I feel like these lyrics from “Good As Hell” are something Lizzy would say to Jane:

Boss up and change your life
You can have it all, no sacrifice
I know he did you wrong, we can make it right
So go and let it all hang out tonight

I also don’t know of anyone who doesn’t like either of these bad bitches.

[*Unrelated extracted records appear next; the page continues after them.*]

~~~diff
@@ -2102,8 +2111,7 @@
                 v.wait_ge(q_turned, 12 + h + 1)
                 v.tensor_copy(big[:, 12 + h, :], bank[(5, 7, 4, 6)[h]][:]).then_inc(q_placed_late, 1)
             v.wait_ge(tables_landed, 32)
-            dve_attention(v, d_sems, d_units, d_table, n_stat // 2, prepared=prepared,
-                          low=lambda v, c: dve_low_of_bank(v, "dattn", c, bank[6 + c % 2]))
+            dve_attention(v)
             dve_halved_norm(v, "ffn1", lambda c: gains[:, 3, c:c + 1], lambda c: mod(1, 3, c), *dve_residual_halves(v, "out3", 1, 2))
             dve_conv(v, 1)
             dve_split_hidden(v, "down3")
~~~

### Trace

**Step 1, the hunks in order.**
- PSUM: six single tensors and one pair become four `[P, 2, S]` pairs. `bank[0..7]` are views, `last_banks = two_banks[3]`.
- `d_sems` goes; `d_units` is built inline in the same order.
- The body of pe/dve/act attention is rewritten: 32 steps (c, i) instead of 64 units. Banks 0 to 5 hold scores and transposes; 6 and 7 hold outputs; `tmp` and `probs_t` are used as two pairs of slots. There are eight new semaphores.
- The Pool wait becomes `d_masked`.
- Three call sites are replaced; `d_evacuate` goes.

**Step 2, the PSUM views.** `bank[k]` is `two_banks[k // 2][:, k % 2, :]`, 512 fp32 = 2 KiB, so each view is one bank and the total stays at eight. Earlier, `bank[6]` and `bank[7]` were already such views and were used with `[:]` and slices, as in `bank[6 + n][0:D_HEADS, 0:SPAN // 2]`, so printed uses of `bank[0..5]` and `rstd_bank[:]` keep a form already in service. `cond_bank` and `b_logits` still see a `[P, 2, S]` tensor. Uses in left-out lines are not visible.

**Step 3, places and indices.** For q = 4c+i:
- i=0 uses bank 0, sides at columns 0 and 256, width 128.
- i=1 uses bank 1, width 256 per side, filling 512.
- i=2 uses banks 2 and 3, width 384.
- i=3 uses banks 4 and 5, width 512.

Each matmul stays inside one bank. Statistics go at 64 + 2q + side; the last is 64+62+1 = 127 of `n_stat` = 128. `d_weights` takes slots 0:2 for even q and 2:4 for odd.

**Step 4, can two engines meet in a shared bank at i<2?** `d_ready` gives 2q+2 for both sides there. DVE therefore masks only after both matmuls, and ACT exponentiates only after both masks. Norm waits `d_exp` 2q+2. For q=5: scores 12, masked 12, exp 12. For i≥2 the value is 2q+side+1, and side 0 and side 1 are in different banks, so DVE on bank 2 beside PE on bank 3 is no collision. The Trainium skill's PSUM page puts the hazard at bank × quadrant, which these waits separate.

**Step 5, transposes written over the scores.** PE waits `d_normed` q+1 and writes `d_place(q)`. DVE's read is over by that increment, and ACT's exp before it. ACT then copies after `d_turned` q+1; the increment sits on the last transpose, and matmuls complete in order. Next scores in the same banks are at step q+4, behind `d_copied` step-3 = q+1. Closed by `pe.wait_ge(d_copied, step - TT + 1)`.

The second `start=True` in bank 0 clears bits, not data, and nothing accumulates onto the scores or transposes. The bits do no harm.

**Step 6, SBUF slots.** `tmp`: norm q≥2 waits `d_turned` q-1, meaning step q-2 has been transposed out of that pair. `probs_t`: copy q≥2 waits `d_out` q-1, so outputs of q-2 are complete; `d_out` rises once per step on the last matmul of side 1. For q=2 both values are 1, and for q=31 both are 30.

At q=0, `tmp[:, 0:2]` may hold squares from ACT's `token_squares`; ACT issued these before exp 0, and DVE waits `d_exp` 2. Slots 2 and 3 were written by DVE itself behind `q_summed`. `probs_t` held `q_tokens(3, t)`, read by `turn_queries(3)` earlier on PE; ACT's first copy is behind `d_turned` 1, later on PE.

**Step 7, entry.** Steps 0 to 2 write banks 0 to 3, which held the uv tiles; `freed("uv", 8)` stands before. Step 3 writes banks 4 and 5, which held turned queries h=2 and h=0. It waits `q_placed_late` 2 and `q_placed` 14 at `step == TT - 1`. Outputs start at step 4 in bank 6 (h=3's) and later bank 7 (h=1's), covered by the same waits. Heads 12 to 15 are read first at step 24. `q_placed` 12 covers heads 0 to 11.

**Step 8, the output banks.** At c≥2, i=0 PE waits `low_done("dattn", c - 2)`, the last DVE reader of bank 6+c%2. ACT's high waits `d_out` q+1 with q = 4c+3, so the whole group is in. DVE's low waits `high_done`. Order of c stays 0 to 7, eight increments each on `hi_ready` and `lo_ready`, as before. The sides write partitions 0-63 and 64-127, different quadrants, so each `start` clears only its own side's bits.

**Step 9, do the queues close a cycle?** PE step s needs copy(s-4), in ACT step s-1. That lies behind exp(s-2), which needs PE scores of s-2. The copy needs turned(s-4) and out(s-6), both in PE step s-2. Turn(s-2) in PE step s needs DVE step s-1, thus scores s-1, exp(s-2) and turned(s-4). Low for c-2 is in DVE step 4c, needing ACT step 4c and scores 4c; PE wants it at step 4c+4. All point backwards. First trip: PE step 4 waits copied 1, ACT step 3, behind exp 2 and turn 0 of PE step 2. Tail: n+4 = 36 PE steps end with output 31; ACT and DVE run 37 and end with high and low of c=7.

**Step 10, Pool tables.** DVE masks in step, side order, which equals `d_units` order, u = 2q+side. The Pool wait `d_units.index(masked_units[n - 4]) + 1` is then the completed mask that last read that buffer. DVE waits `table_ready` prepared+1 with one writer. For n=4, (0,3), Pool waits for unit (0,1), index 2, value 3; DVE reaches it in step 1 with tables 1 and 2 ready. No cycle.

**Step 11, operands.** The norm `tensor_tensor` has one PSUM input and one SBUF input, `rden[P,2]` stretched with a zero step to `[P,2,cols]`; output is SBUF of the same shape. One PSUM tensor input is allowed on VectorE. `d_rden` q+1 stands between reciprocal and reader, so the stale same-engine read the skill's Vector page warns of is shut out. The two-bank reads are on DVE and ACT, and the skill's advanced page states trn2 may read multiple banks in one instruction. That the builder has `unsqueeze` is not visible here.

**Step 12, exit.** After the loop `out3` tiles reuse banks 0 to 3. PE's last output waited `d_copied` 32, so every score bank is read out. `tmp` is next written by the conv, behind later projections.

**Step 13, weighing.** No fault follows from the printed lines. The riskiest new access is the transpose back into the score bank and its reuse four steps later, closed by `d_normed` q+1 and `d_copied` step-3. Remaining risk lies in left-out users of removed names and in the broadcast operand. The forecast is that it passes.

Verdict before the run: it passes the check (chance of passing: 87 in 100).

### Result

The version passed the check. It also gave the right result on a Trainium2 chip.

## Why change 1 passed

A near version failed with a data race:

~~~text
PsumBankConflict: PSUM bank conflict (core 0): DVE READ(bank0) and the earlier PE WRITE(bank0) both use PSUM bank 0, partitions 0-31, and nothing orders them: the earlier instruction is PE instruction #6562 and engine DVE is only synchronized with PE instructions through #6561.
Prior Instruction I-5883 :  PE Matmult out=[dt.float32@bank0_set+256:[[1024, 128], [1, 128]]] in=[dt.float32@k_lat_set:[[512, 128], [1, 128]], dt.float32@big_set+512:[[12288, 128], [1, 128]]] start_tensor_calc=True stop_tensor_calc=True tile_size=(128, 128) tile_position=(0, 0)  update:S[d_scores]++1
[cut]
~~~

Olivia Rodrigo: Catherine Morland

This one is a little more of an abstract connection, but stick with me. Good songwriters are good storytellers, and Olivia Rodrigo definitely has a flair for telling a compelling story, much like Catherine Morland lives in the stories she loves to read. Catherine has also always felt very much like a real teenager to me, and I think Rodrigo’s music captures so much about the universal experiences of teenhood so accurately. These lyrics from “Brutal” perfectly sum up how I felt at 17, when I was hardcore identifying with Catherine Morland:

And I’m so sick of 17
Where’s my fucking teenage dream?
If someone tells me one more time
“Enjoy your youth, ” I’m gonna cry

Rihanna: Elinor Dashwood

Elinor Dashwood really did find love in a hopeless place. While it’s hard to imagine the “sense” of Sense and Sensibility having a career as a pop/r&b/dance music recording artist, I think a lot of Rihanna’s music expresses a sensibility (see what I did there?) that gives me an Elinor vibe. “Umbrella,” the weather-friendly hit that’s been covered at least 10 times, expresses a sense of loyalty and steadfastness that Elinor would claim proudly. Guys, Elinor is Marianne’s umbrella… “Work,” as much as the song itself is a little musically boring IMO (well, Drake is involved, so of course it’s boring, I said what I said), also has some Elinor energy in the lyrics:

All that I wanted from you was to give me
Something that I never had
Something that you’ve never seen
Something that you’ve never been, mmh
But I wake up and act like nothing’s wrong

Oh, Elinor.

Well, how did I do? Which pop stars did I miss that you wanted to see? Who do you think their inner Jane Austen heroines are? Also, any ideas about which pop singers could be Charlotte Heywood or Lady Susan? Let me know in the comments!